Yesterday, the Toronto Maple Leafs world was hit hard by the report that Auston Matthews, one of the team’s biggest stars, had become infected by COVID-19 as a result of participating in Phase 2 of the NHL’s plan to re-open the 2019-20 postseason. This news comes from a number of sources.
The Primary Concern: The Wellness of NHL Players
At this point, because the story is so close to the Maple Leafs, the team I cover and have come to know for two seasons, my first reaction is to think like a father and a grandfather. I have to first consider the human and medical issues involved.
The impact that this announcement will have on the NHL’s plans for reopening the season simply isn’t the most important news. COVID-19 is first a health issue, and the recovery of Matthews and all other NHL players and staff is the most pressing problem. That part is not complex.
COVID-19 can be deadly, and people we know have it. Because these people are NHL players and staff makes it more personal for all NHL fans. And, perhaps it’s a good thing that we think about the health impacts of COVID-19 more personally.
Maple Leafs fans who have followed what team members have been doing during the suspension of NHL games since March 12 know that goalie Frederik Andersen has been holed-up with Matthews in Arizona. Although the report also noted that members of the Arizona Coyotes had tested positive for COVID-19, the word on Andersen — who was sharing Matthews’ Arizona home — is that he tested negative and obviously is no longer staying there.
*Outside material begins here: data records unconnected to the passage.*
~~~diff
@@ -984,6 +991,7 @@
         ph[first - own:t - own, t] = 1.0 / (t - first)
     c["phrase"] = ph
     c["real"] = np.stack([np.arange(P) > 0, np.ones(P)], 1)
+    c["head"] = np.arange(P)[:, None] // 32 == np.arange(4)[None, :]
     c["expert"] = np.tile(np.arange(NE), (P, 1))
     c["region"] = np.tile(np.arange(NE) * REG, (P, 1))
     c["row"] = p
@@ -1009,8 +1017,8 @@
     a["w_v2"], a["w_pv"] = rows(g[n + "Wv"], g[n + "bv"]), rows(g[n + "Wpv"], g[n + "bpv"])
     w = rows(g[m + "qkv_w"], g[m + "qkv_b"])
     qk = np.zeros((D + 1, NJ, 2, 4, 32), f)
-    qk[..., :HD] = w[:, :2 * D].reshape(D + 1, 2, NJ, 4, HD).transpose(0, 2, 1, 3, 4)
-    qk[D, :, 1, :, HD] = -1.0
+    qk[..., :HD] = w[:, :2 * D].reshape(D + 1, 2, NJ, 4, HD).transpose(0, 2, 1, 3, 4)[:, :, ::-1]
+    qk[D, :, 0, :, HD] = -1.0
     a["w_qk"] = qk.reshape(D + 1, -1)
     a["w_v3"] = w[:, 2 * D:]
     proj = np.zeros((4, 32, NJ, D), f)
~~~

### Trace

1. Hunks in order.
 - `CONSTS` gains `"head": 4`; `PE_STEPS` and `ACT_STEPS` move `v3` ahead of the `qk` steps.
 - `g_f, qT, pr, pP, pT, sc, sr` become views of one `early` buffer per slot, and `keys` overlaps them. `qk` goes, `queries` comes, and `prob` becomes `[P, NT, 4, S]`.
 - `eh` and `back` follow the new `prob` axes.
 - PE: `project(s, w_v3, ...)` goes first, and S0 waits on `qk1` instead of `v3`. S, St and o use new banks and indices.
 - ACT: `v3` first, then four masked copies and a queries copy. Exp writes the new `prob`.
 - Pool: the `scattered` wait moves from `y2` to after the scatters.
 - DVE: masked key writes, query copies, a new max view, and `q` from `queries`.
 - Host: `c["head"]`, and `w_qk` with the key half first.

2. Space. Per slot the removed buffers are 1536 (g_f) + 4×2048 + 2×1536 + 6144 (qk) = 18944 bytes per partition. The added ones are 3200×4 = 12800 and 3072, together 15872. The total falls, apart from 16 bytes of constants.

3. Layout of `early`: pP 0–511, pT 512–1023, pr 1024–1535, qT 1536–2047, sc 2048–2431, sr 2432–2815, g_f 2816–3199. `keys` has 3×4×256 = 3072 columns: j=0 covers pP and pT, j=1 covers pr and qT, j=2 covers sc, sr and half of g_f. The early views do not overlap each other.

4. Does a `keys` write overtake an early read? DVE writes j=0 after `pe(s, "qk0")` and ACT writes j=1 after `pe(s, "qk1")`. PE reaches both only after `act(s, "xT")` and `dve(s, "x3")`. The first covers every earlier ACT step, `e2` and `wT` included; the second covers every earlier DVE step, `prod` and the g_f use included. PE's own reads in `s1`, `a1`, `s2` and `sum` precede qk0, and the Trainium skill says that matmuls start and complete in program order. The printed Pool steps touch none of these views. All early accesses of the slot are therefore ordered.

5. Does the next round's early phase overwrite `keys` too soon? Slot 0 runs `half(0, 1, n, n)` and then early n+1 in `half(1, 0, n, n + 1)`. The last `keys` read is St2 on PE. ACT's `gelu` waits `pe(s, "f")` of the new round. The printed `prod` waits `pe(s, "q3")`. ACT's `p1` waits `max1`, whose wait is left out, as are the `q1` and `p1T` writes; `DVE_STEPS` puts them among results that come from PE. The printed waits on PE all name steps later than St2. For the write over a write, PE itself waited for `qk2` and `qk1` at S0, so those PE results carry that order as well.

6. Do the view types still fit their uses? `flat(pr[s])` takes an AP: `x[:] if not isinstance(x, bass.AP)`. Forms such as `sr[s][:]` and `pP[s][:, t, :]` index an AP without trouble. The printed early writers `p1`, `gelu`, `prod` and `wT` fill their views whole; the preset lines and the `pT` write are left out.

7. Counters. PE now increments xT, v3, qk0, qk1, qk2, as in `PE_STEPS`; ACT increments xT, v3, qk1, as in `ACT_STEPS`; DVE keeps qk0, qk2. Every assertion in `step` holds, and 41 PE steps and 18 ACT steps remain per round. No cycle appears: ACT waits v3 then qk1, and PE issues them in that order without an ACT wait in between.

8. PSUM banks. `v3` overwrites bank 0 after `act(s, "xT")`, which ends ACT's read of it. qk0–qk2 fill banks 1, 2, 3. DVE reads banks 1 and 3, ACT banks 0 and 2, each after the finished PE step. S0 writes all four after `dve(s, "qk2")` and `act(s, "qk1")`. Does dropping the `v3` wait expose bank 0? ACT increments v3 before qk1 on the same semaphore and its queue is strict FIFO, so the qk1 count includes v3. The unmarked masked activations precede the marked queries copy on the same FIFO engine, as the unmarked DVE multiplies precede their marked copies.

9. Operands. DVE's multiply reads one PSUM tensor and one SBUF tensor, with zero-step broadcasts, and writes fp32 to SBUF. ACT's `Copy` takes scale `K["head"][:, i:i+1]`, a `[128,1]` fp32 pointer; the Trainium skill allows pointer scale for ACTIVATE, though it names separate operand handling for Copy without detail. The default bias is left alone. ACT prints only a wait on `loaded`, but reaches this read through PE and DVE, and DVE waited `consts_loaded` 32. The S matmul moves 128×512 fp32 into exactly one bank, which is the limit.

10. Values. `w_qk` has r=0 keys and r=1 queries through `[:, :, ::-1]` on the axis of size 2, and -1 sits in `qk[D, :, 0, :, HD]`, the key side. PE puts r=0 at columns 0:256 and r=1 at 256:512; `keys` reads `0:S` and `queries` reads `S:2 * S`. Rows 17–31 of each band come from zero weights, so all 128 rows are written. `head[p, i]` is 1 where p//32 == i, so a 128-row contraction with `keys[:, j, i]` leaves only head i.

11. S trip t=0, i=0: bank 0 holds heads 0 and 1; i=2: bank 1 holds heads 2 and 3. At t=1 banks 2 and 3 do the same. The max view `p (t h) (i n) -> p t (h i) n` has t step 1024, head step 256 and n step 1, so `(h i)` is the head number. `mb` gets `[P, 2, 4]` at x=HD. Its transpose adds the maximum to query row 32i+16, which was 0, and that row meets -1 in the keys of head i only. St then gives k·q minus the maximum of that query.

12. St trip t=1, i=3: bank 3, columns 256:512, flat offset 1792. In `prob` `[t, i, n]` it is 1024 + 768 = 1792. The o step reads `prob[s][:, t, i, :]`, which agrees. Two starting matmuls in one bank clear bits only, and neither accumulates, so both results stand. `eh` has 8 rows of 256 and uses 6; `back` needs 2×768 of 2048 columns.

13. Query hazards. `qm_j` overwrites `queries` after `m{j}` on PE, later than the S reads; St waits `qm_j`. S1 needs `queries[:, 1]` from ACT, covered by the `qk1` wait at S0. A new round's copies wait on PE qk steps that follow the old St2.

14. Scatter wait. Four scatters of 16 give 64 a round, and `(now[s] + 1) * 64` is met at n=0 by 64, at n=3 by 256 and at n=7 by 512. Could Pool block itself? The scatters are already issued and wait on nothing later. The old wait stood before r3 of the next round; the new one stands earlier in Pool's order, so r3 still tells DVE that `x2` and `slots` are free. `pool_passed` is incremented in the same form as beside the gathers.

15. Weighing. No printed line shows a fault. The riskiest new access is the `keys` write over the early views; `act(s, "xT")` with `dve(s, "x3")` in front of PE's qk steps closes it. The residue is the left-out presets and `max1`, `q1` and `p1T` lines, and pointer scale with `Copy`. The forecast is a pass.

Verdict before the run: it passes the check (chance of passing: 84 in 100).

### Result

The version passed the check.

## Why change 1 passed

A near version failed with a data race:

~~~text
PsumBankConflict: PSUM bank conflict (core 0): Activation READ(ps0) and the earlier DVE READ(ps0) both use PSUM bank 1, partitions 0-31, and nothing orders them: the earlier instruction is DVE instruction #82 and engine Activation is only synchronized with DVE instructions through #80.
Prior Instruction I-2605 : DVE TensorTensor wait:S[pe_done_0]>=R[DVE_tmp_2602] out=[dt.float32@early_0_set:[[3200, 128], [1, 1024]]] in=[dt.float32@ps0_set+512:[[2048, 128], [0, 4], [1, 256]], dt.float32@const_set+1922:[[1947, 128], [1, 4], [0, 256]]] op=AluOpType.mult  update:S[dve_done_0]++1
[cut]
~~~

Our first concern is Matthews’ recovery. Maple Leafs fans everywhere hope he receives the medical treatment he needs to recover, because as strong and healthy as he is, recovery isn’t always a given with this disease. I have been able to find no information about what he is doing as he recovers or whether he’s at home or in a Phoenix hospital.
The Secondary Concern: The NHL’s Plans to Re-Open the Season
The secondary issue yesterday’s news brought to all hockey fans is the realization that COVID-19 is not primarily a sports issue about lost revenue – either by the players or the league. An increased number of COVID-19 infections shifts the conversation about the NHL’s plans to restart more toward the medical questions (the health of players) than the revenue questions (the wealth of players). We suddenly have new information to consider.
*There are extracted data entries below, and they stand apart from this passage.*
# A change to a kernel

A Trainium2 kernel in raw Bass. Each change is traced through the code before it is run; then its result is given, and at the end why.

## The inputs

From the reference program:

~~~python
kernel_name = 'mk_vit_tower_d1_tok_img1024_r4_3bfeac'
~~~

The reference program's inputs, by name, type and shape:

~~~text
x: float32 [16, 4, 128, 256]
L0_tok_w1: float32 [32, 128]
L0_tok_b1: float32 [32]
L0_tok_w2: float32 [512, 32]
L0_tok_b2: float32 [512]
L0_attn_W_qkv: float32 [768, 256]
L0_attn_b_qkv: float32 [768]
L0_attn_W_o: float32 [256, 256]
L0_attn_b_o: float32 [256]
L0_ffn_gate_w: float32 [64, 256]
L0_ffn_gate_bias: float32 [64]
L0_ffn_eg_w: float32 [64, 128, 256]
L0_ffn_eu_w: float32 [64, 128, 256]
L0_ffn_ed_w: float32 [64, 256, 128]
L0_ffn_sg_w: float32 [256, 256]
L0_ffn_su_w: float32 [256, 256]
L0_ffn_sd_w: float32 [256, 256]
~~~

Insofar as I understand it, Matthews’ infection came because he was in proximity with a group of NHL hockey players in the Phoenix area who had begun to engage Phase 2 of the NHL’s re-start plan. As noted, Coyotes players were also infected. Matthews and Andersen had successfully self-quarantined for months prior to the Phase 2 activities. The problem is broader than just in Phoenix.
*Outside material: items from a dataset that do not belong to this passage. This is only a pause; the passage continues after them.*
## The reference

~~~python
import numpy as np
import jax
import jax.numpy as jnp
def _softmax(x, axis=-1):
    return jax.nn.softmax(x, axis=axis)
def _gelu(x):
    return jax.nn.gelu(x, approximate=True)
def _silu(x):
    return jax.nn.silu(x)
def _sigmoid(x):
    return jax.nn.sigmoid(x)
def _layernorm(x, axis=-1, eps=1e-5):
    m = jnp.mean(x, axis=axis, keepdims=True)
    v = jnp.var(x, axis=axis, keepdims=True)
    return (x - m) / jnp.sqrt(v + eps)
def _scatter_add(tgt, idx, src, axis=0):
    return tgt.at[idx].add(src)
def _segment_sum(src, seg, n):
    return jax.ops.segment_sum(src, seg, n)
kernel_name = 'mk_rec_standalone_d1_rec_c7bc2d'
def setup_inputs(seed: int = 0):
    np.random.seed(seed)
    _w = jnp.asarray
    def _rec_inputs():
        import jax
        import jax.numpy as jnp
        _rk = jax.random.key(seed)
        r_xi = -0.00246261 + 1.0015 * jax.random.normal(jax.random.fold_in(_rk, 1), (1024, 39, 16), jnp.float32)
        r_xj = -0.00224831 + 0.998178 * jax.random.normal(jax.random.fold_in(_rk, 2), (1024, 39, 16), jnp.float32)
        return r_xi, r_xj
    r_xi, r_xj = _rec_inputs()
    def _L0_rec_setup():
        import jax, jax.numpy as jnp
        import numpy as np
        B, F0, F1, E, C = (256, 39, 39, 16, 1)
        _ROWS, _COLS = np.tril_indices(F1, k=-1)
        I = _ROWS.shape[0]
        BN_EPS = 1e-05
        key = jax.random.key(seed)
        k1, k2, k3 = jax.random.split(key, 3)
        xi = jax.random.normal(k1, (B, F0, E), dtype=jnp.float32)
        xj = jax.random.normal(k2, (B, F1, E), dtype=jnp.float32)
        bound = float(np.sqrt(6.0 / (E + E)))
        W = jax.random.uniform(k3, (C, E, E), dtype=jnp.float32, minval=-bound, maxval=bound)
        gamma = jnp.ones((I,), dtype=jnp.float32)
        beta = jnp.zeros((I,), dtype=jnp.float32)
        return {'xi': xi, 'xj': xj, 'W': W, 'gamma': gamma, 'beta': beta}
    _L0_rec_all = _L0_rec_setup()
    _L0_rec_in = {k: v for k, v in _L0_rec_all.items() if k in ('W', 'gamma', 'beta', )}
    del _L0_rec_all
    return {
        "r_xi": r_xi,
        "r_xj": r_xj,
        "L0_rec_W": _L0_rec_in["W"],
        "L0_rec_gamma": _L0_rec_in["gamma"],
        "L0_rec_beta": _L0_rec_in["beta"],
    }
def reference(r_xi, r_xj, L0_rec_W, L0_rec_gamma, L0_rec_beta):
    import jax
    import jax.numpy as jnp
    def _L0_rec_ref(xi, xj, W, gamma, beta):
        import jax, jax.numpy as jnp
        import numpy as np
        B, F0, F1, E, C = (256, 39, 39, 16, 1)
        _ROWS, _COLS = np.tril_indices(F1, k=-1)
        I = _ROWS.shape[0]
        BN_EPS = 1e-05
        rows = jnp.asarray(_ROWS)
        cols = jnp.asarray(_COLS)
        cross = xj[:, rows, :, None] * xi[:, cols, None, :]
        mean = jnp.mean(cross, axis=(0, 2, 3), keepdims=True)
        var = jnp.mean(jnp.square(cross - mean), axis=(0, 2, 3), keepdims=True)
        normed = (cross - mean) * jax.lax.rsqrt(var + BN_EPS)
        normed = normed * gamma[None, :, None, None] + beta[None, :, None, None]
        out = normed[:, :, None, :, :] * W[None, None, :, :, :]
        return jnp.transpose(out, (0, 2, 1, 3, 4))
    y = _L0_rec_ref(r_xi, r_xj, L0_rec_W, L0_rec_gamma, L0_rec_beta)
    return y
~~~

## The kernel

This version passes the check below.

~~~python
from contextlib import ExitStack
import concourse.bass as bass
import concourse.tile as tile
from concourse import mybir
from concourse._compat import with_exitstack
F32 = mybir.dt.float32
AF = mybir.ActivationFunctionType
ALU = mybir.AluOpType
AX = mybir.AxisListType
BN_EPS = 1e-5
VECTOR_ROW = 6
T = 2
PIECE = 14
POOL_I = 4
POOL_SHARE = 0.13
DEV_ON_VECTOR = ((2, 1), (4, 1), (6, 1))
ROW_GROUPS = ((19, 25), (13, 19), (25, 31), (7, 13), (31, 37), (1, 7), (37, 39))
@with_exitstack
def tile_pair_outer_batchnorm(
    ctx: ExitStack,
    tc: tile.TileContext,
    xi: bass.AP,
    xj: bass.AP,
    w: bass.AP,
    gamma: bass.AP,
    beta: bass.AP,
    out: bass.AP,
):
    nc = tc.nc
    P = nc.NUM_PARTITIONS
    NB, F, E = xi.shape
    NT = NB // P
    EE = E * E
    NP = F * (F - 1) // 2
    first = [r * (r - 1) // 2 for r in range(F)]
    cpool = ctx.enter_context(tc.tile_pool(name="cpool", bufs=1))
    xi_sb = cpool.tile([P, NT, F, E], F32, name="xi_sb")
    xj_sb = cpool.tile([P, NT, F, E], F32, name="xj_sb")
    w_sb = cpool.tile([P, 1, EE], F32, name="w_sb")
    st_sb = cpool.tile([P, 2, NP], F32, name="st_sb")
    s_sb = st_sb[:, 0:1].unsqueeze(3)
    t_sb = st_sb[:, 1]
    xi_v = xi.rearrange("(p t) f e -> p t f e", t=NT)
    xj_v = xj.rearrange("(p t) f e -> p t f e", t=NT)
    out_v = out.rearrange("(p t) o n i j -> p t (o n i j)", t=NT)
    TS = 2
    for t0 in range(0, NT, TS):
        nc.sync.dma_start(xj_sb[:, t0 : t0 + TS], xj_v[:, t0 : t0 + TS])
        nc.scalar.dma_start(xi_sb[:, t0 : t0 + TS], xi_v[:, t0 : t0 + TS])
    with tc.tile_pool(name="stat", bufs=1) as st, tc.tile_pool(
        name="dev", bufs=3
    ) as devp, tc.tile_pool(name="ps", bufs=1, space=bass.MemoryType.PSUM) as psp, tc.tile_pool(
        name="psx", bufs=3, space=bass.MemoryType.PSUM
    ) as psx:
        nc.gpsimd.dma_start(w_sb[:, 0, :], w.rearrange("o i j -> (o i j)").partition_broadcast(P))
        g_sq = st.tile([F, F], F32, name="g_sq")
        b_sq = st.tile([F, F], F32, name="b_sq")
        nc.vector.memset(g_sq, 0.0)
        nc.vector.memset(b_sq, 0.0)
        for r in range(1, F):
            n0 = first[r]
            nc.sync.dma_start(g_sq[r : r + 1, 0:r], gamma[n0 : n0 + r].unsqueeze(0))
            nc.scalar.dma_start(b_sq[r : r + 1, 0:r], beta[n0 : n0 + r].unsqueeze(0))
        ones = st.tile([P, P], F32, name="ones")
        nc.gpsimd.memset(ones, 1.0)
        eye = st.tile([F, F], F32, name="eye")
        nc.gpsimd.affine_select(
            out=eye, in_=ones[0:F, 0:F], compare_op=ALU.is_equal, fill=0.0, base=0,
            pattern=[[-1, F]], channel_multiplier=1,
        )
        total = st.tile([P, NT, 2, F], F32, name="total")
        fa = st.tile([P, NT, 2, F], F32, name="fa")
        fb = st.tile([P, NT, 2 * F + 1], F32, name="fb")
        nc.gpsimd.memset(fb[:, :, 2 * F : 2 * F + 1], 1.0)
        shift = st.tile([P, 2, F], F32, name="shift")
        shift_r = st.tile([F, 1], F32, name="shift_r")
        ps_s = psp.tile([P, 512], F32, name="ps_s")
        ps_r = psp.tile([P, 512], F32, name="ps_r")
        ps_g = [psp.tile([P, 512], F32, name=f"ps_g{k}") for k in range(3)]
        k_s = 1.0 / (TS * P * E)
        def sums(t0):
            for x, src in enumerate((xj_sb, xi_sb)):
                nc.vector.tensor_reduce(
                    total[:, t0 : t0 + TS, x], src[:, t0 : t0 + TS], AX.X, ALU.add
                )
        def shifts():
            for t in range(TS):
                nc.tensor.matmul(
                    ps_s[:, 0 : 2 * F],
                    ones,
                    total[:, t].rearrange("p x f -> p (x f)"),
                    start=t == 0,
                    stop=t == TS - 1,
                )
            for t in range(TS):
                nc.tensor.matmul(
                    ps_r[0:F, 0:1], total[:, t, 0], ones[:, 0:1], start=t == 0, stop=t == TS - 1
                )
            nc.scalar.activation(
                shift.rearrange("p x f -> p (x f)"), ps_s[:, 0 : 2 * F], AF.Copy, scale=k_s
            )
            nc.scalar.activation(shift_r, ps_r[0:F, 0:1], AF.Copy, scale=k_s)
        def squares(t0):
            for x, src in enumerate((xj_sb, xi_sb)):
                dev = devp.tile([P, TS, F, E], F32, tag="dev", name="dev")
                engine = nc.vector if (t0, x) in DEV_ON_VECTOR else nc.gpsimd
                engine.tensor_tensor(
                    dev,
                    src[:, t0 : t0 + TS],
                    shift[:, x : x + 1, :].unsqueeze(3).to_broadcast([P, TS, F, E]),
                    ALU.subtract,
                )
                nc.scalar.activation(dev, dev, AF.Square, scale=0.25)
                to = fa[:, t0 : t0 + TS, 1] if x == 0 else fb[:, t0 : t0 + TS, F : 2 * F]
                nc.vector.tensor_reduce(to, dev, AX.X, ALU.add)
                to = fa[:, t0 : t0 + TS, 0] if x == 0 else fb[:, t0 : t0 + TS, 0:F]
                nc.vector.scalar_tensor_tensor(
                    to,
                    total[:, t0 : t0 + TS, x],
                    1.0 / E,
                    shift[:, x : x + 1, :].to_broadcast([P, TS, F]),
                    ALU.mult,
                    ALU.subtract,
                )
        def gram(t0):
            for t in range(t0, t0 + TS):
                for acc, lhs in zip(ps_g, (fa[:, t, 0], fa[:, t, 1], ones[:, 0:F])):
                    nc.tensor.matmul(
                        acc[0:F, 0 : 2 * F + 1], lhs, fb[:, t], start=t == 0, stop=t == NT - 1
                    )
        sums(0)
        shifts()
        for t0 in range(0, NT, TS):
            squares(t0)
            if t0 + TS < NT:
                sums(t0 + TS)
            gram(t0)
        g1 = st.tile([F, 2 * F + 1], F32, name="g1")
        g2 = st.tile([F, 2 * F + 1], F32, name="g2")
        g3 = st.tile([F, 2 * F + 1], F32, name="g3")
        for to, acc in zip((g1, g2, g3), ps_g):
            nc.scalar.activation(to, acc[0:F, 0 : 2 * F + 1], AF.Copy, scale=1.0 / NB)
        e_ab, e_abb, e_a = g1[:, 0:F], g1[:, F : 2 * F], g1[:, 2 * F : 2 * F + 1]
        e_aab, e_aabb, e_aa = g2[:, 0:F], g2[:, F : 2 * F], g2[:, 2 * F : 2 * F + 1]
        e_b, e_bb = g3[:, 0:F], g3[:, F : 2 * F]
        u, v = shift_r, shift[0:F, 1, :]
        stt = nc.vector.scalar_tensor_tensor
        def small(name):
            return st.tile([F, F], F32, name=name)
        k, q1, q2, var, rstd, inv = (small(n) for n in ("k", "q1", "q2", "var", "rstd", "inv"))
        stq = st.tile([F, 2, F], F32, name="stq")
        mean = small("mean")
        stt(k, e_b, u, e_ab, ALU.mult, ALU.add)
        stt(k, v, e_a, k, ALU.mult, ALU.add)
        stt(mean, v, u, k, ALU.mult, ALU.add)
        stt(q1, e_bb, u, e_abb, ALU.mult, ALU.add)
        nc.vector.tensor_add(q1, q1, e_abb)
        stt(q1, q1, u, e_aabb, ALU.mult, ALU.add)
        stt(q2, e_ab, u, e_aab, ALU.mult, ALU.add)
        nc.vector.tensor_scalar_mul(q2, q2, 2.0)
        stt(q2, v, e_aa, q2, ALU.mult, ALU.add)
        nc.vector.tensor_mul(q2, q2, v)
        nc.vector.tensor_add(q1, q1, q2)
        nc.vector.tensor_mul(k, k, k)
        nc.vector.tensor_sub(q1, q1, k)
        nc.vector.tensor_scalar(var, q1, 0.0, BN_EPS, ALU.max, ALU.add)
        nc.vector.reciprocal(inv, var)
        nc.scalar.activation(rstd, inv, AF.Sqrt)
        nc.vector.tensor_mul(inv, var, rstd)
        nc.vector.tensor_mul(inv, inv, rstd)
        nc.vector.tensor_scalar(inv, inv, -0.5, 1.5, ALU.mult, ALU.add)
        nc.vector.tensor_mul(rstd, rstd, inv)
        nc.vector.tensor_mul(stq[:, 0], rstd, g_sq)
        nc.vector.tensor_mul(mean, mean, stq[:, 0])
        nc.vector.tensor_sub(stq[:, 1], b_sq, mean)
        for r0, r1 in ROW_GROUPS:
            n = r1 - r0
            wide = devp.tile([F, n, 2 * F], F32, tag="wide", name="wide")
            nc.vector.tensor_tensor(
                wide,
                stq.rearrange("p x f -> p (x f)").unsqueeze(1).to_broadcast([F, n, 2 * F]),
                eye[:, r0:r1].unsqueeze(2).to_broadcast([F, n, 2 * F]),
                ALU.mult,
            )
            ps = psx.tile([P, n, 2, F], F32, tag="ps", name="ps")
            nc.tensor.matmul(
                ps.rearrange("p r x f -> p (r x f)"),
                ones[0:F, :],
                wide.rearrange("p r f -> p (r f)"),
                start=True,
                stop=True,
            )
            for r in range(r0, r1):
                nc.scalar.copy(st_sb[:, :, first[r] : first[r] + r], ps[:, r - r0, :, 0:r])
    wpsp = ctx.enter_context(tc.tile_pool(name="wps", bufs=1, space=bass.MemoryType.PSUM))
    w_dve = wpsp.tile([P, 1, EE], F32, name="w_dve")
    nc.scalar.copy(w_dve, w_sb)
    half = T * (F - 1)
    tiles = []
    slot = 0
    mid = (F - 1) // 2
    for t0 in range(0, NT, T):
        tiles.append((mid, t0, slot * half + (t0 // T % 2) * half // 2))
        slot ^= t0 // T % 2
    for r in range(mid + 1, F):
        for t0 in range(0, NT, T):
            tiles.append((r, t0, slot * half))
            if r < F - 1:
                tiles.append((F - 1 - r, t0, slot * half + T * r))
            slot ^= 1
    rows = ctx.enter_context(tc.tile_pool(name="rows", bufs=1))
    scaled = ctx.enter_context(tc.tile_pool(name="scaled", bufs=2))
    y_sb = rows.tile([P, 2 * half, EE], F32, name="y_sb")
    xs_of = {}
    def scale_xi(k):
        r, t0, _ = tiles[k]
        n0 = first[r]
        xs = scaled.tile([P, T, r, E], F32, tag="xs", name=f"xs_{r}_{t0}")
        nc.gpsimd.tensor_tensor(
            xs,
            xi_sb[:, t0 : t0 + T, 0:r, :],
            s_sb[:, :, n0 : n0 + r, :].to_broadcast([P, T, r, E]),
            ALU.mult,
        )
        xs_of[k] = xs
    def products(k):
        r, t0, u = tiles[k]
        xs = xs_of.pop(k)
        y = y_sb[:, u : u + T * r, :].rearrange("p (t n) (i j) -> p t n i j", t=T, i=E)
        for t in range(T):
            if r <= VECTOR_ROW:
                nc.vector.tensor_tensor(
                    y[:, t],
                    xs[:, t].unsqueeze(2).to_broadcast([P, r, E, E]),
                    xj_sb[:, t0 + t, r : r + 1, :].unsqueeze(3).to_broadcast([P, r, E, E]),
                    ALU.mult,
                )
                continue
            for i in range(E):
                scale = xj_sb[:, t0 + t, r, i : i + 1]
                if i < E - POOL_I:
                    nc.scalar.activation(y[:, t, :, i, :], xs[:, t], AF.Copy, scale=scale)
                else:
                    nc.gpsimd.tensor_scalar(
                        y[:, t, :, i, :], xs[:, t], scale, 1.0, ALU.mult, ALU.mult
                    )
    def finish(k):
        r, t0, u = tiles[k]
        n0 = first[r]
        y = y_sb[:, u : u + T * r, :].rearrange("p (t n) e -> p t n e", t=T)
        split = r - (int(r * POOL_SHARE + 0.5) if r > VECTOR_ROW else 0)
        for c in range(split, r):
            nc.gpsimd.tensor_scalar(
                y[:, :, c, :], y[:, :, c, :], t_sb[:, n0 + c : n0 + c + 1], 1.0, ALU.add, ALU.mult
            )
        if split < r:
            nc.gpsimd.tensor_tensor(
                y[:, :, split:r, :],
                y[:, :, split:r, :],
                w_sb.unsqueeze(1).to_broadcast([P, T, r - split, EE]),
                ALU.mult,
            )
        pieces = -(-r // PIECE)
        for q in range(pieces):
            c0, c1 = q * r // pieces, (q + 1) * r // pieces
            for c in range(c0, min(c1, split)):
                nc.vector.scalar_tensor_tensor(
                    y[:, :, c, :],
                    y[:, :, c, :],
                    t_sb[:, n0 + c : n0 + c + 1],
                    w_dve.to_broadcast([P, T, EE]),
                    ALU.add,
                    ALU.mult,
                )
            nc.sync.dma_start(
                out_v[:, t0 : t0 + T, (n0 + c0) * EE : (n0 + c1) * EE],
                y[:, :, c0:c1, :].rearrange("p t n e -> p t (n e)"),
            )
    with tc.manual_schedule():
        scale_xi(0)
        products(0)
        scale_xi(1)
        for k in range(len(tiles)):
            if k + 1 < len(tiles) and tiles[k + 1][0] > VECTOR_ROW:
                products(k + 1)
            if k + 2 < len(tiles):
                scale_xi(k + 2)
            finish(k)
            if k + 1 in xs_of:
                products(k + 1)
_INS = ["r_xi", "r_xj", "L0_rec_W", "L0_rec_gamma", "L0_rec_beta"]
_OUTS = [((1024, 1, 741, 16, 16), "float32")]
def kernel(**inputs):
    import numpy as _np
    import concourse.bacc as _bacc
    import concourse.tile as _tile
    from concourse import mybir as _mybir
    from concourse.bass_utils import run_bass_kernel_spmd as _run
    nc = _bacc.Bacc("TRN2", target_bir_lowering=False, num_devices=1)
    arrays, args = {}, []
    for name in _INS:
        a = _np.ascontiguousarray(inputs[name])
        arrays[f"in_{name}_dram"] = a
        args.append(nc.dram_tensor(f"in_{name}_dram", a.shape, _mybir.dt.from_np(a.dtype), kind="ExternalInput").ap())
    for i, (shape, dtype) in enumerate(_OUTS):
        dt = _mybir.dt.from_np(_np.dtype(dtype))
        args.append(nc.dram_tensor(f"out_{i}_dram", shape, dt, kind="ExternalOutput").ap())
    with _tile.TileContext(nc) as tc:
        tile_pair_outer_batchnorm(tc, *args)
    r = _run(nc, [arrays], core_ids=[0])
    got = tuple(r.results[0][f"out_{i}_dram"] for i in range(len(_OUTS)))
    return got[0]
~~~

We now have findings from two recent Phase 2 situations that provide new information. A similar incident also happened in the Tampa Bay area in Florida earlier in the week and Lightning players were infected. From what I read, in none of these cases were the players at fault. They were doing exactly what they were supposed to do. That is, they were following the NHL’s Phase 2 plan.
Is It Time to Stop and Consider New Evidence?
Given what we have learned about the health risks involved with the planned Phase 2 of the NHL restart, is it time for the league to stop in its tracks and take some time to figure this out? If nothing else, yesterday’s reports of COVID-19 infections seem to make discussions about the NHL’s continuing plan for this season’s resumption of play absolutely necessary. Obviously, the reports of infection raise new problems that must be resolved before any re-opening.
These reports also raise questions once again about allowing people from other countries such as the United States — where COVID-19 is more out of control — into Canada. The number of new COVID-19 cases reported each day in states like Arizona and Florida that are “opening up” is alarming.
Specifically, in Florida today, the state recorded 4,049 new COVID-19 cases. That was the state’s highest single-day increase ever. In those states, there’s no quarantine protocol enforcement in place and players from these states would be entering Canada to train with their teams.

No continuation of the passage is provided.